Monopoly begets monopoly. The predatory discounting of the big box stores put the squeeze on chain bookstores and indies. The chains merged and merged into a duopoly, while the indies underwent a mass die-off.
Publishers were caught in this squeeze: the two national bookstore chains and the big box stores demanded extra co-op payments, preferential discounts, and more generous credit and return policies. The publishers merged and merged, down to six (now four).
This also happened with trade distributors (who sold to bookstores, not the mass market) — the industry collapsed into a duopoly (today, it’s a monopoly, run by Ingram).
This is a familiar pattern across all monopolized industries.
As David Dayen described in MONOPOLIZED, this neatly parallels the monopolization of health care: pharma monopolized and gouged hospitals, who monopolized in self-defense and gouged insurers, who monopolized in self-defense.
https://pluralistic.net/2021/01/29/fractal-bullshit/#dayenu
Both monopolistic trends had the same end-point: after all the companies had finished monopolizing, the disorganized group of suppliers and workers were the only ones that the monopolies could strong-arm. In the case of hospitals, that’s health-workers and patients.
In publishing, it’s workers and writers. If you work in publishing and your resume is rejected by four companies, it has been rejected by every major publisher. If you’re a writer whose book is rejected by four publishers, then you’ve been rejected by every major house.
That’s why writers are now expected to give up graphic novel, audio, world English, and other valuable rights for the same advances — with fewer companies bidding on books, the likelihood that one will pay more or demand less goes down.
In the 2000s and early 2010s, some writers hoped that they’d be able to sidestep publishing by allying themselves with a different monopolized industry, locking themselves to Amazon’s platform. But as competition from publishers dwindled, so too did Amazon’s largesse.
The authors who shackled themselves to Amazon now face tens of millions of dollars in wage-theft. The solution to unfair treatment at the hands of giants isn’t to ally yourself with an even bigger giant and hope for its ongoing generosity.
https://pluralistic.net/2020/11/03/somebody-will/#acx
A more promising sign is in the wave of mid-sized houses that have snapped up the workers shed by Big Publishing during mergers as well as the promising new publishing workers who are surplus to the Big Four’s needs.
These presses punch way above their weight, thanks in part to the number of great books that just don’t fit into the publishing needs of four giant houses. But as great as this is, it’s intrinsically precarious.
These mid-sized houses can’t stand up to the might of one distributor, one national bookseller, four big box stores, and one giant ecommerce monopoly. Earlier mass die-offs in indie publishing (like the American Marketing Services horror story) show how fragile this is.
Which brings us to self-publishing. There have never been more sophisticated tools for making polished, professional books on your own — Lulu.com, Smashwords, Bookbaby — and (thanks to layoffs) it’s never been easier to find publishing pros to help with that process.

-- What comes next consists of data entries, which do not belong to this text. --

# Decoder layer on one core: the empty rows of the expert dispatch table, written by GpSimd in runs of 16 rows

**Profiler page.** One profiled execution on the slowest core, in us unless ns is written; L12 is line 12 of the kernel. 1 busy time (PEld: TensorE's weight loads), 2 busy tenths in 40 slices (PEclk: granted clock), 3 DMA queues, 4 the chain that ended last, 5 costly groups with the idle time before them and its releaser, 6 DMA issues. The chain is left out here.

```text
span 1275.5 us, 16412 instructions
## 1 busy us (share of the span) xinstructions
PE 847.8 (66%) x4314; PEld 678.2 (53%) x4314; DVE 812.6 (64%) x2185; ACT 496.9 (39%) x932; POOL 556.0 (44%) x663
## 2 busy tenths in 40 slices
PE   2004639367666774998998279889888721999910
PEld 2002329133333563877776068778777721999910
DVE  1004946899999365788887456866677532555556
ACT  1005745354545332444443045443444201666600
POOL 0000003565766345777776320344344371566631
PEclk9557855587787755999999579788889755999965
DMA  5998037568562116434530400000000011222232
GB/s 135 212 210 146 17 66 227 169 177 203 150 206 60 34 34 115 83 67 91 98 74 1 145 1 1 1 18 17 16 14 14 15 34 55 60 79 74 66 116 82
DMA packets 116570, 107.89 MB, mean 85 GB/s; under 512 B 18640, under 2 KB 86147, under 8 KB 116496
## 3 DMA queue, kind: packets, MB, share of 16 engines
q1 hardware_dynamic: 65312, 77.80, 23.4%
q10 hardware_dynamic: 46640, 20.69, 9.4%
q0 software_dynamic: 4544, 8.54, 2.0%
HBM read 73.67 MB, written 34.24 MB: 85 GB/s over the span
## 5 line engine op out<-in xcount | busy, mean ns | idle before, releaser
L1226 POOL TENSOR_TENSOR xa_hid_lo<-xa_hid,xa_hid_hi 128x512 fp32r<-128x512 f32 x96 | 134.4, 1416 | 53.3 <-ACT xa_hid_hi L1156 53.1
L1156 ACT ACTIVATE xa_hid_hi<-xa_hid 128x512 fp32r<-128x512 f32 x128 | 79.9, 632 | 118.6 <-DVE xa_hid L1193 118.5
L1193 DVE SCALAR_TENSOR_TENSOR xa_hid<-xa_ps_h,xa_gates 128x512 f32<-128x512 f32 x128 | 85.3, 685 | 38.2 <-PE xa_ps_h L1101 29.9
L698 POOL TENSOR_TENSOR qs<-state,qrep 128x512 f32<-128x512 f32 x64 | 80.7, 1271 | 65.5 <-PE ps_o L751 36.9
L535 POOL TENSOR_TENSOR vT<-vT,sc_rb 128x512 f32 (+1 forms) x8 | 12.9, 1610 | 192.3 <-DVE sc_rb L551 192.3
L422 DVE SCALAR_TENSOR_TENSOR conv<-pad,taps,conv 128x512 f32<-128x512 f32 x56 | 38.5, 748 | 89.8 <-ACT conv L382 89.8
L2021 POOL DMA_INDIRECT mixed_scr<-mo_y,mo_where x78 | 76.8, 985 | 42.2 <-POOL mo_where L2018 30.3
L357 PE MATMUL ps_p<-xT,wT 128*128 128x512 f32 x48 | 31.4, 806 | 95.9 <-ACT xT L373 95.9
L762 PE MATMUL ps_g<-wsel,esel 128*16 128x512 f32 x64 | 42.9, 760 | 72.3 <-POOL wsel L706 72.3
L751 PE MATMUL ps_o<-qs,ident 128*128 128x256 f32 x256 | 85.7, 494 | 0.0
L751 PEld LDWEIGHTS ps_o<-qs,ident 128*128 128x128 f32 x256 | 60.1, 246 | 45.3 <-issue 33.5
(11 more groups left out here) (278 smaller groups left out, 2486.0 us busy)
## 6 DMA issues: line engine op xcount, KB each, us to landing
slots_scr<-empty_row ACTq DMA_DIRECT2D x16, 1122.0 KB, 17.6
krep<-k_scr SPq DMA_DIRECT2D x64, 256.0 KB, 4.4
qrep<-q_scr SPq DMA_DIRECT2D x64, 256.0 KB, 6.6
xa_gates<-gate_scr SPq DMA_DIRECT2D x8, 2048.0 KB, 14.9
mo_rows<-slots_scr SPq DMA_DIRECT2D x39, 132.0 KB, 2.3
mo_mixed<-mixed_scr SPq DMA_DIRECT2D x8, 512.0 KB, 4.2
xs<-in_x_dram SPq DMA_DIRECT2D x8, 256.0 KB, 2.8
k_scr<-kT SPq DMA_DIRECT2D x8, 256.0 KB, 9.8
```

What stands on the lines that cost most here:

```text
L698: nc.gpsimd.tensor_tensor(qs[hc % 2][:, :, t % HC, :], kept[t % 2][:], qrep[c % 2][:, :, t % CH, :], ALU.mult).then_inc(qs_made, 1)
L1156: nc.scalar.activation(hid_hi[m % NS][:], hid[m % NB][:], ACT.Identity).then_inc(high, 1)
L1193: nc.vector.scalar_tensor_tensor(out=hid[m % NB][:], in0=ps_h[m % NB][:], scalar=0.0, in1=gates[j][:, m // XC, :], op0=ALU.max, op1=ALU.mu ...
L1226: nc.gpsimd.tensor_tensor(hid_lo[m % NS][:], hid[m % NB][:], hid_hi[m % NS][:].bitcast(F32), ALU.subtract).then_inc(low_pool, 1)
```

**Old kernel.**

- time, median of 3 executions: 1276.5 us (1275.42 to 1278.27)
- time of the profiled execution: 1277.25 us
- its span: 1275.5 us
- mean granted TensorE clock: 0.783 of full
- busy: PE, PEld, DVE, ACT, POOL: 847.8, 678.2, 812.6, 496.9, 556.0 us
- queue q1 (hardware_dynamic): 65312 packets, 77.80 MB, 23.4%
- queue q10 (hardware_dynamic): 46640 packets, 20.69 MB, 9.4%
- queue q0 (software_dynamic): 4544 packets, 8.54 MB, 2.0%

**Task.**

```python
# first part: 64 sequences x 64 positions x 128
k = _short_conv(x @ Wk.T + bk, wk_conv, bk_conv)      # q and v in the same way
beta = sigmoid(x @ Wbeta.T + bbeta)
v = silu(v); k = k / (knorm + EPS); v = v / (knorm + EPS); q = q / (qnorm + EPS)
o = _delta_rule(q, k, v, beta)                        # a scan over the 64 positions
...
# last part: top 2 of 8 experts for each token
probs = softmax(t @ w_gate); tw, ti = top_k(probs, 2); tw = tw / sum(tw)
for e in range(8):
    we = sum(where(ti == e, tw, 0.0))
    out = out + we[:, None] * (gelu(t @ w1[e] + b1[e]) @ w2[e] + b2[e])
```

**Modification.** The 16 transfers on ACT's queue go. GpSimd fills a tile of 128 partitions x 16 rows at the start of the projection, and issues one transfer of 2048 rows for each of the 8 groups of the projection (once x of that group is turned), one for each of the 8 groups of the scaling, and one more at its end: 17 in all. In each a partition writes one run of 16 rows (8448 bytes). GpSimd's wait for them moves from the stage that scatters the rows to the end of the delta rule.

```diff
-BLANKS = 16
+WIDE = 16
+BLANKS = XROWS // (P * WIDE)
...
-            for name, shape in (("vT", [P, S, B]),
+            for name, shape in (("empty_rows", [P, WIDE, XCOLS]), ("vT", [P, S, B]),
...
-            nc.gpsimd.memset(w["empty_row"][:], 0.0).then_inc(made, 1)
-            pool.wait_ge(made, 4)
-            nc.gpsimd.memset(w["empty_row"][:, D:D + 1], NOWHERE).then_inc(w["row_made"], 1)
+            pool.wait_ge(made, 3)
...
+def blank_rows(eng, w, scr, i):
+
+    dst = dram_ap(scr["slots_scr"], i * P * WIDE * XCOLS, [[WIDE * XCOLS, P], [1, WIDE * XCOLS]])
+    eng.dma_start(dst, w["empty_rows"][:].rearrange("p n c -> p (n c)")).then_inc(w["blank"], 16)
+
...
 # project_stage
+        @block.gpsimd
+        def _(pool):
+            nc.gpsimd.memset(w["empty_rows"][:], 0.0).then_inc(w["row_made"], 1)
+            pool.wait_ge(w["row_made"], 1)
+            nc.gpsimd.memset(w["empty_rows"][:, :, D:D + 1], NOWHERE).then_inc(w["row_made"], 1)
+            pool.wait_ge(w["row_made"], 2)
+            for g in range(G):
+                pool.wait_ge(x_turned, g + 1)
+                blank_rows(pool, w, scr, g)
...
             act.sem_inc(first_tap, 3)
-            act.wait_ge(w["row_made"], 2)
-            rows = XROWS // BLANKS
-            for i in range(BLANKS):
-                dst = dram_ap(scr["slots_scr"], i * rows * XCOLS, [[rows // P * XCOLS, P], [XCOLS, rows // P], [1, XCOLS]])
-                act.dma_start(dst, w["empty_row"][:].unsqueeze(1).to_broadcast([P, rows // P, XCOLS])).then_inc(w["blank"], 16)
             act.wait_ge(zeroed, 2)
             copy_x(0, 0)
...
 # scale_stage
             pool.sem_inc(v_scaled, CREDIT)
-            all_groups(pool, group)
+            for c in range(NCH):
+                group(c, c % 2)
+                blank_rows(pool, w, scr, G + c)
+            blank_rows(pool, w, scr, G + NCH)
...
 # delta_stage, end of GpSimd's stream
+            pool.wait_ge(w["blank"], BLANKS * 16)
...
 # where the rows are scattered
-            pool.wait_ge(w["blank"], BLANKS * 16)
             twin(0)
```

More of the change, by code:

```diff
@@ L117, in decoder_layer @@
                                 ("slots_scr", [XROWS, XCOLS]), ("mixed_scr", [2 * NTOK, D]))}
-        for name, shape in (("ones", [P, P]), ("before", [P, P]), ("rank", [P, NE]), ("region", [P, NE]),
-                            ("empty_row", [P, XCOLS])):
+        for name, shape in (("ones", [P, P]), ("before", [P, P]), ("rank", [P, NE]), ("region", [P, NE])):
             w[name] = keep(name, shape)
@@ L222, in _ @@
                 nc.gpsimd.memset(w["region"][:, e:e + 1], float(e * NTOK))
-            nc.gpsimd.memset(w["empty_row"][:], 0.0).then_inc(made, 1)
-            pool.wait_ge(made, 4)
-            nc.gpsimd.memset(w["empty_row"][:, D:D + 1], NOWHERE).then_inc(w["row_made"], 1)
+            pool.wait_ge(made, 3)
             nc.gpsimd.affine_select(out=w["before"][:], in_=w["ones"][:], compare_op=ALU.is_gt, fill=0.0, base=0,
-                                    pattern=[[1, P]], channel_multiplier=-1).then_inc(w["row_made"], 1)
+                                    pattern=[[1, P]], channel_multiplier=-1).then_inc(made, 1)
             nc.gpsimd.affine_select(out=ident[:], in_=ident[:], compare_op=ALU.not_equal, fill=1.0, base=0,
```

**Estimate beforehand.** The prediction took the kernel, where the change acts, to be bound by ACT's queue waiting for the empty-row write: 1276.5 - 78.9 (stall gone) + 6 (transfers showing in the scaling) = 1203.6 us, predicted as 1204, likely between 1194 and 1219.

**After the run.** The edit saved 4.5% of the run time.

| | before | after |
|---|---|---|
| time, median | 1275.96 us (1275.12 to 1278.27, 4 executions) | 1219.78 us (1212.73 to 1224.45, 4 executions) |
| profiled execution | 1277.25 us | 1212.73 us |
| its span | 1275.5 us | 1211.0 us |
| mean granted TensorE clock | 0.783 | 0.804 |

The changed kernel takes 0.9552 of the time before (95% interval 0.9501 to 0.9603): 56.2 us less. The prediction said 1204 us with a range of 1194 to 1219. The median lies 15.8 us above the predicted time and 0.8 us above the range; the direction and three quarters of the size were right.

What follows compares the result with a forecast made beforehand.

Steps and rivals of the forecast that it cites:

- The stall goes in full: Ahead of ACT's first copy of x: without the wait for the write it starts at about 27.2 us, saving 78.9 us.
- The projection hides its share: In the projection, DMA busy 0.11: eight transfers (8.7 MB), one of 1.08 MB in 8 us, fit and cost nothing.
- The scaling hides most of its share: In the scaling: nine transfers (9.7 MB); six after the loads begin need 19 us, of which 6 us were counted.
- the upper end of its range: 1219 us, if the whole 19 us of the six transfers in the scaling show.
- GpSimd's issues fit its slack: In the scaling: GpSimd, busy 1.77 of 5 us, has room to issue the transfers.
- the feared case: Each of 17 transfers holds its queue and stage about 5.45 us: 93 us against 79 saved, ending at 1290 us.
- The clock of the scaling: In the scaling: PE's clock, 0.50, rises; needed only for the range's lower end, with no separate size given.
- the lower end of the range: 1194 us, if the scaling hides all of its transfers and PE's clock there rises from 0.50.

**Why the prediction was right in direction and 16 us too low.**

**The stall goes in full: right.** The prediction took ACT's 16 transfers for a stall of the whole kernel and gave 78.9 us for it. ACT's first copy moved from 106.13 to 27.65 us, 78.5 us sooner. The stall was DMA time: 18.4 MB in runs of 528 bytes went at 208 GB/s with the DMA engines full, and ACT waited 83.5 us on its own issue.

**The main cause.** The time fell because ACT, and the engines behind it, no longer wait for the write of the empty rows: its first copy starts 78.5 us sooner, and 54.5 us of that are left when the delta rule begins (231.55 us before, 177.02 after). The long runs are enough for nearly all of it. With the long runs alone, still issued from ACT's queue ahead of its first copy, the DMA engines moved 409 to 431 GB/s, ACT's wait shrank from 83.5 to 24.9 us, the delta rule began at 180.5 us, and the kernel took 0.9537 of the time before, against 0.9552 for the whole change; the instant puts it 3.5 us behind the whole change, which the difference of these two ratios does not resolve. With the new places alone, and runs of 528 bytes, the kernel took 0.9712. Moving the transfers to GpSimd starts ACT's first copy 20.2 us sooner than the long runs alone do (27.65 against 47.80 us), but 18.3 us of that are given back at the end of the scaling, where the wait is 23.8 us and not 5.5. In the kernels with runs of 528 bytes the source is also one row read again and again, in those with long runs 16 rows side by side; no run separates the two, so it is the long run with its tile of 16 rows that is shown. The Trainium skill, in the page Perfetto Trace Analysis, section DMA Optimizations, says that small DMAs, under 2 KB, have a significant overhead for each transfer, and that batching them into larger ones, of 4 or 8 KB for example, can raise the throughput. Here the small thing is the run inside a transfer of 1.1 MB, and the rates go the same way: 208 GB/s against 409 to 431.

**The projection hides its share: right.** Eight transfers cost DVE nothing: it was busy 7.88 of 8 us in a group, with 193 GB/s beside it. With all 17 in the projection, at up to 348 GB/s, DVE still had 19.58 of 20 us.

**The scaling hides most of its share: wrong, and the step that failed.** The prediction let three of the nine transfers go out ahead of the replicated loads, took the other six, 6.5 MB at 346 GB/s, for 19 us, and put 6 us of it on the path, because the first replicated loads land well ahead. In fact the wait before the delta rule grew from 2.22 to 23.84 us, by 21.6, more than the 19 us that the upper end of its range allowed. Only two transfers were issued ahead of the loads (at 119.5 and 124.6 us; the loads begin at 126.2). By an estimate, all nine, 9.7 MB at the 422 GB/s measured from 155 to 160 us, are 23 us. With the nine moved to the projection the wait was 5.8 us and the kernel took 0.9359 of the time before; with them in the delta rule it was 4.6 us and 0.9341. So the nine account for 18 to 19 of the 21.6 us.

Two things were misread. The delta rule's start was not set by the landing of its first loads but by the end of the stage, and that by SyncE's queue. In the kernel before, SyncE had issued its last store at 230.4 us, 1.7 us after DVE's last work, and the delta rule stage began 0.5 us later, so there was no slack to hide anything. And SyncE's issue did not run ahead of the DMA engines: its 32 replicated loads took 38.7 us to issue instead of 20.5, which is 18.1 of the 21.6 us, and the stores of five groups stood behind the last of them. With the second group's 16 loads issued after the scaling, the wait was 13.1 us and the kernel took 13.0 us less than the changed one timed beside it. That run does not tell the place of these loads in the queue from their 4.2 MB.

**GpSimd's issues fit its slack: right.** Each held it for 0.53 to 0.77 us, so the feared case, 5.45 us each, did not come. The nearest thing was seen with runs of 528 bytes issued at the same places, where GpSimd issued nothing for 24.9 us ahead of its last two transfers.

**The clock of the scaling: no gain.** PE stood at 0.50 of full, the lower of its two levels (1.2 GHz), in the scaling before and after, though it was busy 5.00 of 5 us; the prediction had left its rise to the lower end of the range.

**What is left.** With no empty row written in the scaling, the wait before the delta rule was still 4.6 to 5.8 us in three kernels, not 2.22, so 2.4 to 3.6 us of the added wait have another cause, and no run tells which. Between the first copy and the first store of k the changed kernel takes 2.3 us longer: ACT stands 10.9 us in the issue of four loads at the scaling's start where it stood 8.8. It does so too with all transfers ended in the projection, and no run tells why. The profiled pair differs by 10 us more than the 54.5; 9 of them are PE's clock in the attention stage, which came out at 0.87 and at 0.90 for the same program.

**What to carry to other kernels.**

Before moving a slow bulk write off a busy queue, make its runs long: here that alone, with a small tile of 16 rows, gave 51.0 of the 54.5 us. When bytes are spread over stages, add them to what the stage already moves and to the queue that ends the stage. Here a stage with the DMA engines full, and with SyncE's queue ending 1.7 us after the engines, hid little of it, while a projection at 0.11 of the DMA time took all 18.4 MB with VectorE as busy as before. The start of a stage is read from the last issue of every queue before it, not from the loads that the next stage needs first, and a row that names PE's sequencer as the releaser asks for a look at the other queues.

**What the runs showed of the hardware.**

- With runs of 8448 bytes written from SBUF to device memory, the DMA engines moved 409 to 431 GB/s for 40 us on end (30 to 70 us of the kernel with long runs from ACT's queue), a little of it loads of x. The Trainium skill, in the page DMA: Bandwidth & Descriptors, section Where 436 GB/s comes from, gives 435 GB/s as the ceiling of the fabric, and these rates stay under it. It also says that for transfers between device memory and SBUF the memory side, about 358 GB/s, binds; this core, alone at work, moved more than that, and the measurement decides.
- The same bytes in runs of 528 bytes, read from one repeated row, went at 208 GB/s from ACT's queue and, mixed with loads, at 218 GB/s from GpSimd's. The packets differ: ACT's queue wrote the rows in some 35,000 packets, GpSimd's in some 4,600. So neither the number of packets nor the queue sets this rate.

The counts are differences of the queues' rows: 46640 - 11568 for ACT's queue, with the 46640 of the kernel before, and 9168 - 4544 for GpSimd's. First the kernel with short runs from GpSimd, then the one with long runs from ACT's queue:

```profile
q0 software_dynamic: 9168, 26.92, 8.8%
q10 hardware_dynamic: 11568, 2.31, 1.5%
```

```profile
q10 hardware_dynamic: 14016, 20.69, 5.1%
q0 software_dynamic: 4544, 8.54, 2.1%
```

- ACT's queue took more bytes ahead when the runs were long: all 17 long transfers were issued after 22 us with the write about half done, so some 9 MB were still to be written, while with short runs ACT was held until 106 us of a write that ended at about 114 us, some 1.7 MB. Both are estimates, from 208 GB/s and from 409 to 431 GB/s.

But that’s not “publishing.” As Patrick Nielsen Hayden once told me (paraphrasing), “Publishing is identifying a work and an audience and doing whatever it takes bring the two together.” In other words, how do you convince people to give a shit about your book?
This is an incredibly hard problem. It’s the hard problem of advertising, religion and politics. There’s no established method for it because the attention wars are a race against adaptation — what worked yesterday won’t work today.
https://locusmag.com/2018/01/cory-doctorow-persuasion-adaptation-and-the-arms-race-for-your-attention/
If you want to self-publish, you need to observe books like yours, identify how they are discovered by their audiences, formulate a plan to do the same, execute the plan, measure your results, and change the plan and do it again, and again, and again.
Publishers don’t just have systems and experts — they also have multiple data-points, a stream of books where they get to try different things, refine their successful tactics, and try again. You have a data-set with one point in it: you.
It follows that if you’re not prepared to work as hard (and well) at marketing, sales and promotion as you did at writing, you probably shouldn’t self-publish. Doing those things won’t guarantee your success, but without them, failure is all but assured.
That said, the one area where self-publishers can sometimes outdo publishers is accessing (parts of) the mass-market. The vast majority people aren’t “readers” (in the sense of being people who regularly buy books, go to bookstores, etc).
Every mega-bestseller is just a book that succeeded with a tiny sliver of nonreaders. And you might know more about a community of nonreaders — a faith group, fandom, subculture or political movement — than anyone in publishing.
If that’s the case, and if you are both diligent and lucky, you might be able to successfully market you book to that group and even leverage that success into a publishing deal that brings your book to “readers” — whom a publisher knows more about than you ever will.
I published by first book in 2000. Since then, I’ve published a couple dozen more, everything from novels for adults to YA novels to a middle-grades graphic novel to a picture book to essay and short story collections to book-length nonfiction.
I’ve published many books, including multiple bestsellers, with one of the Big Four publishers, and I’ve also published with several mid-sized boutique presses (some of which have merged with bigger publishers since).
I’ve successfully self-published, including a $267,000, record-smashing Kickstarter campaign. I’m a recovering bookseller and I’m unhealthily drawn to great bookstores, which are doing surprisingly well (thanks partly to Libro.fm and Bookshop.org).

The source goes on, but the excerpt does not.